Sept. 20 (Bloomberg) -- Italian Prime Minister Mario Monti’s government increased its budget-deficit forecast after underestimating the severity of the recession.
Government spending will probably exceed revenue by 2.6 percent of gross domestic product this year, Monti’s office said today after a cabinet meeting in Rome. That compares with the government’s April forecast of 1.7 percent. Italy’s GDP will probably fall 2.4 percent this year, the government said, twice the April forecast.
Monti aggravated Italy’s fourth recession since 2001 by imposing an austerity budget of tax increases and spending cuts to help shield Italy from Europe’s sovereign debt crisis.

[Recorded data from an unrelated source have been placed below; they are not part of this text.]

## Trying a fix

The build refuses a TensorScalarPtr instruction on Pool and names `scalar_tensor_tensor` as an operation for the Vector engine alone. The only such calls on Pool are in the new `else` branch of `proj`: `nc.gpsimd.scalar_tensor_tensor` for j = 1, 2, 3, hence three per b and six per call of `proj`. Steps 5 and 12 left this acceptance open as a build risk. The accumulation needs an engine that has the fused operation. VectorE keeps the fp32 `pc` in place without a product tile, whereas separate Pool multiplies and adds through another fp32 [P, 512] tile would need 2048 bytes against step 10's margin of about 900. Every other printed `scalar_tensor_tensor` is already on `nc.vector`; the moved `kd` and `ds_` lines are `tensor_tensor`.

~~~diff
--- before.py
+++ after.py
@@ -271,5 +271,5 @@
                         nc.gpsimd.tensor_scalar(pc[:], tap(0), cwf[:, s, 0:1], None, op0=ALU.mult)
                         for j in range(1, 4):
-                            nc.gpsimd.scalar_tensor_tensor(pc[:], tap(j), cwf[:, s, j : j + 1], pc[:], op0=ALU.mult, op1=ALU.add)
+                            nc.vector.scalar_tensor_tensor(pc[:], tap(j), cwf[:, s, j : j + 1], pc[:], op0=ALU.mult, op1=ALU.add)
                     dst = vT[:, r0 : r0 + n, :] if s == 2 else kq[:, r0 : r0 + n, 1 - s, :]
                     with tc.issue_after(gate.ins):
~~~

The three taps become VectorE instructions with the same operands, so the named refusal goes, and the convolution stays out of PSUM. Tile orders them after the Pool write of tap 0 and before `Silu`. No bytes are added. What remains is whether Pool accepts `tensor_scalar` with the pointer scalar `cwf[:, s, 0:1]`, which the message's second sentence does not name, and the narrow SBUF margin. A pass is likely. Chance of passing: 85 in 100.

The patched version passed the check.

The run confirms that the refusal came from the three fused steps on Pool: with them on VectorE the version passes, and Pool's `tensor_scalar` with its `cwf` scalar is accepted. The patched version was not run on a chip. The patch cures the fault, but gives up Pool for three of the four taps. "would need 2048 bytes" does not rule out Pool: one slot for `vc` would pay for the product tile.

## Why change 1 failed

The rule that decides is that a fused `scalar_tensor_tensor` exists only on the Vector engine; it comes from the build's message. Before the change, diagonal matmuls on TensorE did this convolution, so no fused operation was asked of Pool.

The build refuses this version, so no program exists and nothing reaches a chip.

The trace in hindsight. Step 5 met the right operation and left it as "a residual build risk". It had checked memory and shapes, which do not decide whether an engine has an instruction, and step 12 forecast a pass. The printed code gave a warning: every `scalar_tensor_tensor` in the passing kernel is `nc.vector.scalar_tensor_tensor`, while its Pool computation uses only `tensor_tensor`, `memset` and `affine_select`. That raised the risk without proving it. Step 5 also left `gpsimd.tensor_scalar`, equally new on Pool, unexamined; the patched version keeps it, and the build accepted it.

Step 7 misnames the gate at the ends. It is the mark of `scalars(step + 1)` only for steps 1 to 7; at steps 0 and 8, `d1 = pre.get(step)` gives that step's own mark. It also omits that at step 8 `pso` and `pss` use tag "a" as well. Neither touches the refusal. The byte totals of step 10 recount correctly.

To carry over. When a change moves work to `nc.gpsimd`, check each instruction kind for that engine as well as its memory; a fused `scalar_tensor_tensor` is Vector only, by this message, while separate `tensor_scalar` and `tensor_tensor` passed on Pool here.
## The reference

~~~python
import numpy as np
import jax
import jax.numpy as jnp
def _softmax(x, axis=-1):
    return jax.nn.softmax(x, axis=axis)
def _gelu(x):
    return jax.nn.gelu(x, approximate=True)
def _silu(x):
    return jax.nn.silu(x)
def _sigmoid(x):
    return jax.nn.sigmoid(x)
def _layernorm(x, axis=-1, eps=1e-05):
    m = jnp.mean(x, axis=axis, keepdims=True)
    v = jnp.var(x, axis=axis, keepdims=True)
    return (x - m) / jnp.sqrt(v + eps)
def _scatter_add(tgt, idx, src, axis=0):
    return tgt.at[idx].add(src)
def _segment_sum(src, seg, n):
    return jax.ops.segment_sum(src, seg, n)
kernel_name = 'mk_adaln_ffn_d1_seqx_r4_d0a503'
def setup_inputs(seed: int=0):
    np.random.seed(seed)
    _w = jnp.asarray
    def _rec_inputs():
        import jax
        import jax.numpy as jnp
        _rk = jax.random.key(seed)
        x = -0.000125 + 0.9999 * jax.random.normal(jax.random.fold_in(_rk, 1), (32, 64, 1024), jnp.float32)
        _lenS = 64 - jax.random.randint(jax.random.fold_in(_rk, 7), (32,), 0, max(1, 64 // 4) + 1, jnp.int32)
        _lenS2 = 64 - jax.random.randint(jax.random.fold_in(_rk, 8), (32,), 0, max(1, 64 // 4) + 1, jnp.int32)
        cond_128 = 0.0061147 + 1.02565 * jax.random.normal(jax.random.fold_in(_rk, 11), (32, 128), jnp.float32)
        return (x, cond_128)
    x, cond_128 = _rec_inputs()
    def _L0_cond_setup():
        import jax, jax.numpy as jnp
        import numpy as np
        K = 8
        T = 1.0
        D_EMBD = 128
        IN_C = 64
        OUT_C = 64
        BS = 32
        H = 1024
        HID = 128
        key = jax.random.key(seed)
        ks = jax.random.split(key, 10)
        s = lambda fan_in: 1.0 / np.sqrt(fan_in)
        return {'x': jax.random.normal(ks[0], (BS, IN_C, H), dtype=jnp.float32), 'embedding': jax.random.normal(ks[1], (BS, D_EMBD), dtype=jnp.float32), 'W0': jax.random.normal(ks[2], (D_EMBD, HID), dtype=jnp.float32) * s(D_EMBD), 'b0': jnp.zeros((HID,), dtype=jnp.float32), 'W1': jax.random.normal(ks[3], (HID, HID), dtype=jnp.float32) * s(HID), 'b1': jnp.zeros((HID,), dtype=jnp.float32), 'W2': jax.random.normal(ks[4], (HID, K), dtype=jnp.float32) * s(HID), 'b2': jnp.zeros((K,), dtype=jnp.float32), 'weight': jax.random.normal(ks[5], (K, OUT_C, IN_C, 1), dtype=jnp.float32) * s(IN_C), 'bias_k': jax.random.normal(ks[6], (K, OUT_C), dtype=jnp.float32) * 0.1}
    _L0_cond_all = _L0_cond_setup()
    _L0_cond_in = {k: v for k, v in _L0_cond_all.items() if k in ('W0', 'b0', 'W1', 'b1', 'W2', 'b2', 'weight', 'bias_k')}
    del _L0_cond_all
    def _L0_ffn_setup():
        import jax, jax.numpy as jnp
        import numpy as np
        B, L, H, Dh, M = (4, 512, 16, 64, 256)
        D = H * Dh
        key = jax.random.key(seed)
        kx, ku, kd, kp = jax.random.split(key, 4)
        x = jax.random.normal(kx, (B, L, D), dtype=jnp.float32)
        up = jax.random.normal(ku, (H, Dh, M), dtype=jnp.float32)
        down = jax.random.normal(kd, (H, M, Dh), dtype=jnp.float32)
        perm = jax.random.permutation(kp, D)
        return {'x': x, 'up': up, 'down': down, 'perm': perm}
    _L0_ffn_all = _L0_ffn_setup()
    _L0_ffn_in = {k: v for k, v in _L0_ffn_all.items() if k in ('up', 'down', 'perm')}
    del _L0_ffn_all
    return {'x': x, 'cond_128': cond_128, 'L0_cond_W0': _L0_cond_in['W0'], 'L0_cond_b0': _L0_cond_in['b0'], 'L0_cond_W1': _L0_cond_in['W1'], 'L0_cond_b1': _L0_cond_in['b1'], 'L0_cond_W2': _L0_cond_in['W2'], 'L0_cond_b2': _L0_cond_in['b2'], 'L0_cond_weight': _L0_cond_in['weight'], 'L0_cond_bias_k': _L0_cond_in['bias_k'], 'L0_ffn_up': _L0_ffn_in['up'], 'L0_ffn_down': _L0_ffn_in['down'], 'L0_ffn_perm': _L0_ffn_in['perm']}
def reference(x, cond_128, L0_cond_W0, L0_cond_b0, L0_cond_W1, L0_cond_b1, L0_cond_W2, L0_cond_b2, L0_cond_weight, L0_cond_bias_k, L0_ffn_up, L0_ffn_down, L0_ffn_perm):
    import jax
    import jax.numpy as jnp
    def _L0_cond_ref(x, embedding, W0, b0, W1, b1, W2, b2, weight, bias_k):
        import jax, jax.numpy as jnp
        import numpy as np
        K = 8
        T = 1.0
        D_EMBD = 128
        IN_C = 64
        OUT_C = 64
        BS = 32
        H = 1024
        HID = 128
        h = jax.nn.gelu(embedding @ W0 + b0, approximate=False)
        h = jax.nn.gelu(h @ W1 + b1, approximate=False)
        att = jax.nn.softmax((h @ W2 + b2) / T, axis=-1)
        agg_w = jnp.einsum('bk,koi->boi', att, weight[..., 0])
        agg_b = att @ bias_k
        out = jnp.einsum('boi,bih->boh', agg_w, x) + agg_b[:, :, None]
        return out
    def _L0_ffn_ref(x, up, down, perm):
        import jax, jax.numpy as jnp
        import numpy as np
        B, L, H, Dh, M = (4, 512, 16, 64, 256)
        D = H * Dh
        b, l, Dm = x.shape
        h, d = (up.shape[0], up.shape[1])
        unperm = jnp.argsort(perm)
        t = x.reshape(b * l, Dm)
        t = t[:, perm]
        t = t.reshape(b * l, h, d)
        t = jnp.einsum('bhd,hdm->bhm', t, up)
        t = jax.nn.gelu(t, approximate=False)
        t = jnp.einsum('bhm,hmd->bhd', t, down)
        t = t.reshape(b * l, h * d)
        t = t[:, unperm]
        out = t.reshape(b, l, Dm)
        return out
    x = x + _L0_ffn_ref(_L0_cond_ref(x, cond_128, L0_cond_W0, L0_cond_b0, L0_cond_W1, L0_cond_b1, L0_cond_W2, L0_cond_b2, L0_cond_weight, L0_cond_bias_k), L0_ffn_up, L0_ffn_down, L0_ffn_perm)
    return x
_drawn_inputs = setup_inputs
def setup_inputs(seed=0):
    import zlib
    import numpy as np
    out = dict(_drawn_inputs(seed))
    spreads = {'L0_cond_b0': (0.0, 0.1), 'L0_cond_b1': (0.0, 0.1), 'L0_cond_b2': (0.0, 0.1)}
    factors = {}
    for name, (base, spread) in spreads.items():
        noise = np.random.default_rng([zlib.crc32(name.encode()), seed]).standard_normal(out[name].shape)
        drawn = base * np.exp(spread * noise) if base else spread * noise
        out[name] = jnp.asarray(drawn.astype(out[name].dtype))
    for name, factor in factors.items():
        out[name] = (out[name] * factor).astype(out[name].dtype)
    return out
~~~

The plan, which won the approval of the European Union, took money out of the pockets of consumers and investors. Tax receipts are missing forecasts and Italy is at risk of breaching the EU’s deficit limit of 3 percent this year, said Ulrike Rondorf, an economist at Commerzbank AG in Frankfurt.
“The economic outlook was never favorable for Italy, but it has certainly worsened over the last few months,” Rondorf said. “I would even be skeptical that they reach the 3 percent mark. That would be a real hurdle.”
The government’s 2012 GDP revision means Monti’s government is forecasting a deeper contraction than the 2.2 percent rate expected by economists, according to the average estimate in a survey by Bloomberg.
Contraction in 2013
The Italian economy will probably contract in 2013, shrinking 0.2 percent. In April the government expected growth of 0.5 percent. Debt will reach 126.4 percent of GDP this year including the costs of European bailouts, before peaking at 127.1 percent in 2013. Excluding rescue payments, debt will rise to 123.3 this year and hold at that level in 2013.
Monti, a former university president and European Union commissioner brought to power in November, has turned his attention to stimulating the economy and boosting Italy’s productivity in the home stretch of his 17-month term. He has acknowledged that his austerity budget, which helped lower Italy’s borrowing costs and safeguard the government from a European bailout, has hurt the economy.
“Only a fool could think it’s possible to act on a decades-long Italian structural problem without bringing about a short-term reduction in demand,” Monti said Sept. 11 in a speech to a conference of textile makers in Milan. “We had to decide whether to enact our long-term vision, or to simply ride out the financial storm as best we could.”